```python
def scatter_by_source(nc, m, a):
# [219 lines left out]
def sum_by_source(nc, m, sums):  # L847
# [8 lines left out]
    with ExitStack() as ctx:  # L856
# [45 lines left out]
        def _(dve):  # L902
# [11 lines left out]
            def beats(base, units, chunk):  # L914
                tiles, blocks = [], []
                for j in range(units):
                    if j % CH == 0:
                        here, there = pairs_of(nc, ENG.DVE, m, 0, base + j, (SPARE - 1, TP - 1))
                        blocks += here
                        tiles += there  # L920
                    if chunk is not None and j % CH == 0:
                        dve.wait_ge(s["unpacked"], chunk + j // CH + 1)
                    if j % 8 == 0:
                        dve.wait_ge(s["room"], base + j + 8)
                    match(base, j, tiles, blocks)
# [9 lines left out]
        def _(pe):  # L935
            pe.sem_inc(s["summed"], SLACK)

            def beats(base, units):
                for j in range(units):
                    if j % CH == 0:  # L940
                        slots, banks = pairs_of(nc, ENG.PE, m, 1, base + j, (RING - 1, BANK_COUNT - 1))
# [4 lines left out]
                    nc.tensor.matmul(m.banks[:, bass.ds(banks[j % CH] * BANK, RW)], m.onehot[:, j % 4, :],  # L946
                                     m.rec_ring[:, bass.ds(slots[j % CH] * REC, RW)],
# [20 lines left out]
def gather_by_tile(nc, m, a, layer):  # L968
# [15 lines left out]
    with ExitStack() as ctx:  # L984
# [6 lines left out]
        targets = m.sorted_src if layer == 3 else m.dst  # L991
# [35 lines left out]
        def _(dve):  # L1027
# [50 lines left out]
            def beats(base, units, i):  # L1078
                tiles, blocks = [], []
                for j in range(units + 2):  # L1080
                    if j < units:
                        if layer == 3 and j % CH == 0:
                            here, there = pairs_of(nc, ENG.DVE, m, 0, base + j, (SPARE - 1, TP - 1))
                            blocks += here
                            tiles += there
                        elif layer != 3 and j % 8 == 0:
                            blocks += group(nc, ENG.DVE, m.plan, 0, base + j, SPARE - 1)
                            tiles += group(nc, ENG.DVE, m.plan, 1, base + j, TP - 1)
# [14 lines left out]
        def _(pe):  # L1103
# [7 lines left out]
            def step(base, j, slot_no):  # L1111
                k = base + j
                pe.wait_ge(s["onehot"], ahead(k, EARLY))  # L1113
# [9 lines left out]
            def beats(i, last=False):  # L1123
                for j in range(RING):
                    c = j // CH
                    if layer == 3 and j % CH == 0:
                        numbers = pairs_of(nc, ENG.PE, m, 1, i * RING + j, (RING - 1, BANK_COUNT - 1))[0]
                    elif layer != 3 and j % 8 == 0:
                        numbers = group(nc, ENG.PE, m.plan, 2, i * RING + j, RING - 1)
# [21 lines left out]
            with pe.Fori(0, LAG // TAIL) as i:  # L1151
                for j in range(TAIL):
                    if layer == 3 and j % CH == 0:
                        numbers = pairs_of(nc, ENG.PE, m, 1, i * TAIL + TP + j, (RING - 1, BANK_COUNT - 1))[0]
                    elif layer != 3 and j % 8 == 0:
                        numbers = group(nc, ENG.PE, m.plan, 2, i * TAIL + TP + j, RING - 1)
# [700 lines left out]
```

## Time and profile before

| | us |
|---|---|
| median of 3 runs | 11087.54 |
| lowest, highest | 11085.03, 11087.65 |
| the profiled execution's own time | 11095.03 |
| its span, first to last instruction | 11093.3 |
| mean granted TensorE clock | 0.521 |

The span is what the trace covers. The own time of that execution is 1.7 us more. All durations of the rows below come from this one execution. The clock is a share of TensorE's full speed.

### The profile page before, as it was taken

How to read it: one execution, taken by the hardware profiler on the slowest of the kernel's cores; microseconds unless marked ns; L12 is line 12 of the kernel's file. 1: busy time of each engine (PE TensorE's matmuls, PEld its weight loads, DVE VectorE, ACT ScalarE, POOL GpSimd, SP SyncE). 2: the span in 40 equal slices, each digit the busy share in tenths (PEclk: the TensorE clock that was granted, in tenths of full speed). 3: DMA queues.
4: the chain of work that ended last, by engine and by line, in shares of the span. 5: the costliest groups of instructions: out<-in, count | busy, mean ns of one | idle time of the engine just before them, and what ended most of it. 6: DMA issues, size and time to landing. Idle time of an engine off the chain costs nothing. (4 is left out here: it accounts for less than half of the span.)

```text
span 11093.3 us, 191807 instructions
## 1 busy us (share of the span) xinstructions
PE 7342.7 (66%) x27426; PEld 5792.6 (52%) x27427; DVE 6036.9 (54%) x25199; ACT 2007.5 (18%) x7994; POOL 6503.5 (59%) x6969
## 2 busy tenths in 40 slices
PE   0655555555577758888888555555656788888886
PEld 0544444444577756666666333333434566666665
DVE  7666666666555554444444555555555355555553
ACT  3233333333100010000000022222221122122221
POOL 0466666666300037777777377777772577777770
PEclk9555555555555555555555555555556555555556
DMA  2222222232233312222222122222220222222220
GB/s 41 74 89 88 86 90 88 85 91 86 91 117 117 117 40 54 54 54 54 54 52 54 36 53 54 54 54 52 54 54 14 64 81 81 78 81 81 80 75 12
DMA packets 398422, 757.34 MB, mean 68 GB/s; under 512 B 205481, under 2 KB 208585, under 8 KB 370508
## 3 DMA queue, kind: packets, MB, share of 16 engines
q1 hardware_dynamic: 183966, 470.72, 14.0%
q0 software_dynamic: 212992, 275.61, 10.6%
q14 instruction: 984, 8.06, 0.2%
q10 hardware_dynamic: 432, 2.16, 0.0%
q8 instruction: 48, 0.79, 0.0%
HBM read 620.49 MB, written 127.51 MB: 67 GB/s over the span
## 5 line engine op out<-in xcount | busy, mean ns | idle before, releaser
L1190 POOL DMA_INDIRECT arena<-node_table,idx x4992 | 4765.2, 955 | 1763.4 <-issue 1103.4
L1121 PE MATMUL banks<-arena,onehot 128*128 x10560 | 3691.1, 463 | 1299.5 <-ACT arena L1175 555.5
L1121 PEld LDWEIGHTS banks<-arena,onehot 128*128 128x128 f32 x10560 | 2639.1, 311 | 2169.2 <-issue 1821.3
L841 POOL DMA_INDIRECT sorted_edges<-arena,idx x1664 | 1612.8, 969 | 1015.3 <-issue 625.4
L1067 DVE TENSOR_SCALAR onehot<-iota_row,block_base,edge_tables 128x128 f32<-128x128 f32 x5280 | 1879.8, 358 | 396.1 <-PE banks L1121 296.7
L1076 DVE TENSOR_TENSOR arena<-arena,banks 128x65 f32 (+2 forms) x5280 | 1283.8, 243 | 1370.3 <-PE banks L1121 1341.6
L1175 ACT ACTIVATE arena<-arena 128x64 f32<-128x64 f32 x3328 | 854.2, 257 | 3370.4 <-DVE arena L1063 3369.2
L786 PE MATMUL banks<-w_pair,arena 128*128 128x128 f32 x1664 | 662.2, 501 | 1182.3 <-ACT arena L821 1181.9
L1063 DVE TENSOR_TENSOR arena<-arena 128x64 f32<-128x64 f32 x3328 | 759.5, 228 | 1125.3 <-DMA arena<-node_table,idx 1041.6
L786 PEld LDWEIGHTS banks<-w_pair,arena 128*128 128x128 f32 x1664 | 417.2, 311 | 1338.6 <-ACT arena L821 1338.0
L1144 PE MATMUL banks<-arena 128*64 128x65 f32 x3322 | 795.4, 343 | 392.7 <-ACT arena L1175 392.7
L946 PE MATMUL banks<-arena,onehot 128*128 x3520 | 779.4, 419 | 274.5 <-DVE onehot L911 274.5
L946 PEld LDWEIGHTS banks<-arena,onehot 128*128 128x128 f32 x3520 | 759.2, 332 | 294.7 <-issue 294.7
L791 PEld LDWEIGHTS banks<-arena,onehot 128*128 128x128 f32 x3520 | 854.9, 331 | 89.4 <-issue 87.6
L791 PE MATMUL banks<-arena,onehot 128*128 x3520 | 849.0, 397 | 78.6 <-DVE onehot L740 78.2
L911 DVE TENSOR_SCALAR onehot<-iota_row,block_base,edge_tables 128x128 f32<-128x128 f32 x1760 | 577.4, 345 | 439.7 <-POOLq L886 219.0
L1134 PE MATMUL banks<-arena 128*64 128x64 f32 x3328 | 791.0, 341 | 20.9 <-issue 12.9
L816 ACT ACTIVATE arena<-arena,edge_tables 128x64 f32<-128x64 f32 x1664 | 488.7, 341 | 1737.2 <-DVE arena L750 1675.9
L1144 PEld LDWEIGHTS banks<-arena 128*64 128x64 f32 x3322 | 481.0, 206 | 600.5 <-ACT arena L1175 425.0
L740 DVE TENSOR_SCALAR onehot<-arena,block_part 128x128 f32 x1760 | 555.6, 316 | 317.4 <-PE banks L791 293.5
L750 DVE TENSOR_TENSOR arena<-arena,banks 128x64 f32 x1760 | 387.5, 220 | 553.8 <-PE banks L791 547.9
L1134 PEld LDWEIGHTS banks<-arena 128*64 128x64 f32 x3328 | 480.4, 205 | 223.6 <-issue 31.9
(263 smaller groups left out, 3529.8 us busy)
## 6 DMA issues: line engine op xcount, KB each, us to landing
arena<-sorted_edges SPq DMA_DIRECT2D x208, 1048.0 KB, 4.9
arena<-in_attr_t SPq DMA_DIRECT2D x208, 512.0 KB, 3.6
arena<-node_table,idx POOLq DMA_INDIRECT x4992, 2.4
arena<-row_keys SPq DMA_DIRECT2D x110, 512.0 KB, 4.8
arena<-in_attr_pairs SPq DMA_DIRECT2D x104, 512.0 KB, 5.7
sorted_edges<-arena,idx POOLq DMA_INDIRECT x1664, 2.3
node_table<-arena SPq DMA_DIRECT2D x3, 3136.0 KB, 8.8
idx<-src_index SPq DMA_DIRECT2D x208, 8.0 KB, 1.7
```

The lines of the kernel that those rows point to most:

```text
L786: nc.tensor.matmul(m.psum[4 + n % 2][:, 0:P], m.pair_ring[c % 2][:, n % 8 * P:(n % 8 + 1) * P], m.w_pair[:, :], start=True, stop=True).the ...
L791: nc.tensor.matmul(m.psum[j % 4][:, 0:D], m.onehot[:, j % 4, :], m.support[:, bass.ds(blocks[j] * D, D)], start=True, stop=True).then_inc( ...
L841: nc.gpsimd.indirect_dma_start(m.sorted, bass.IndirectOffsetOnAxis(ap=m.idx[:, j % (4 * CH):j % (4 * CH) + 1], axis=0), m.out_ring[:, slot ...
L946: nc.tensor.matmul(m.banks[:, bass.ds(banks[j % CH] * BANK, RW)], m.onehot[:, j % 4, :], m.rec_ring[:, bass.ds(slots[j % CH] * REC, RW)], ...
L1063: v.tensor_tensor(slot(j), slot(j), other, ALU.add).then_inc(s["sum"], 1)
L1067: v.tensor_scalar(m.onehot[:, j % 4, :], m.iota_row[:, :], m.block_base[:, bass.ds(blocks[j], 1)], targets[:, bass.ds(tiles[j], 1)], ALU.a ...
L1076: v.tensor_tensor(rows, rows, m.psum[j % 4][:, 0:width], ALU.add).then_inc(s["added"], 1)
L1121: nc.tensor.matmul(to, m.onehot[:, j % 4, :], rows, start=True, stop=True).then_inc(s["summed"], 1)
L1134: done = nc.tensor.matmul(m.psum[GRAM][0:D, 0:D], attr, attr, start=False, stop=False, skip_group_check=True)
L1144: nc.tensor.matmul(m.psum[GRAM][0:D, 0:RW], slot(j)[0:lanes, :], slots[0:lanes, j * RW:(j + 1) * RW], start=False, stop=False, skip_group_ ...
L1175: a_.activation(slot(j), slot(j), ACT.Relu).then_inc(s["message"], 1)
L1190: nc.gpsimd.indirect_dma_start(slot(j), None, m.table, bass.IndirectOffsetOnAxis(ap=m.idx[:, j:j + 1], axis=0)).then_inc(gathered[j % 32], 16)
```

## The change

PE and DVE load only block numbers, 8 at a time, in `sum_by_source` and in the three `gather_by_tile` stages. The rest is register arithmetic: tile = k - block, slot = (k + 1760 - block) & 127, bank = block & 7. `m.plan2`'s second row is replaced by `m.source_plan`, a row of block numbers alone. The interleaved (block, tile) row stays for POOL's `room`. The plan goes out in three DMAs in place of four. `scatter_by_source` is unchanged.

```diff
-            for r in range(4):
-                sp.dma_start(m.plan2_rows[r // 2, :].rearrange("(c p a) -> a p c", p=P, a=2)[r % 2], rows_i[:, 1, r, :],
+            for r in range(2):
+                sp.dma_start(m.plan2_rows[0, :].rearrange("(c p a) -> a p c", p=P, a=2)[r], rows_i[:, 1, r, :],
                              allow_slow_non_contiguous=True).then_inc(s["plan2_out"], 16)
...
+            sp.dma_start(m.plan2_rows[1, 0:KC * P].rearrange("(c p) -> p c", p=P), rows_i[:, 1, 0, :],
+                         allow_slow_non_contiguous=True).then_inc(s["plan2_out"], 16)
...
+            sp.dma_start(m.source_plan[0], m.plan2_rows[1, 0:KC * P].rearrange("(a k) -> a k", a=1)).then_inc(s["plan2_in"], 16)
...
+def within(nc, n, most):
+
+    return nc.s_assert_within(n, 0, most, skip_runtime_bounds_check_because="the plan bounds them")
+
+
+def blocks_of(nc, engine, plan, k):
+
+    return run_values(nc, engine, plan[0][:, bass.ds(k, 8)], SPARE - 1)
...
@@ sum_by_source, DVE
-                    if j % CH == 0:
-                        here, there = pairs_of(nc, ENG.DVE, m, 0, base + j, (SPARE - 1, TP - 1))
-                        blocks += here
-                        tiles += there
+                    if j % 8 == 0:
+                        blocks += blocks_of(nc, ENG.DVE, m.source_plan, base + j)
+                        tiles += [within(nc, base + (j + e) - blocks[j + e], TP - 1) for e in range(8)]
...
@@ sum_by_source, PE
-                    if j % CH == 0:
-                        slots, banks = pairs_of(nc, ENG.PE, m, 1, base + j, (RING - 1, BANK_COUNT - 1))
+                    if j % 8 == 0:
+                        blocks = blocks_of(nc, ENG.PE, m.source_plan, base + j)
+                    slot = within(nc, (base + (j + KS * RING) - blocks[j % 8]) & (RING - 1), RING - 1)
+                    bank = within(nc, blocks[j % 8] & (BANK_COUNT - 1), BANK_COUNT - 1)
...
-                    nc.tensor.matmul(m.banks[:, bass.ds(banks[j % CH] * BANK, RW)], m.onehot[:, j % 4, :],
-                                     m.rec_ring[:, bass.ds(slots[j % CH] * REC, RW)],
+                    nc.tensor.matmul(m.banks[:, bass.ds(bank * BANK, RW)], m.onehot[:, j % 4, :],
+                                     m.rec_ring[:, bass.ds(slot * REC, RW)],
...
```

┄┄┄┄┄┄┄┄┄┄┄┄┄┄┄┄┄┄┄┄

Please report every line of the records above that contains the word "xcount".

> **Answer to the problem**
## 5 line engine op out<-in xcount | busy, mean ns | idle before, releaser
## 6 DMA issues: line engine op xcount, KB each, us to landing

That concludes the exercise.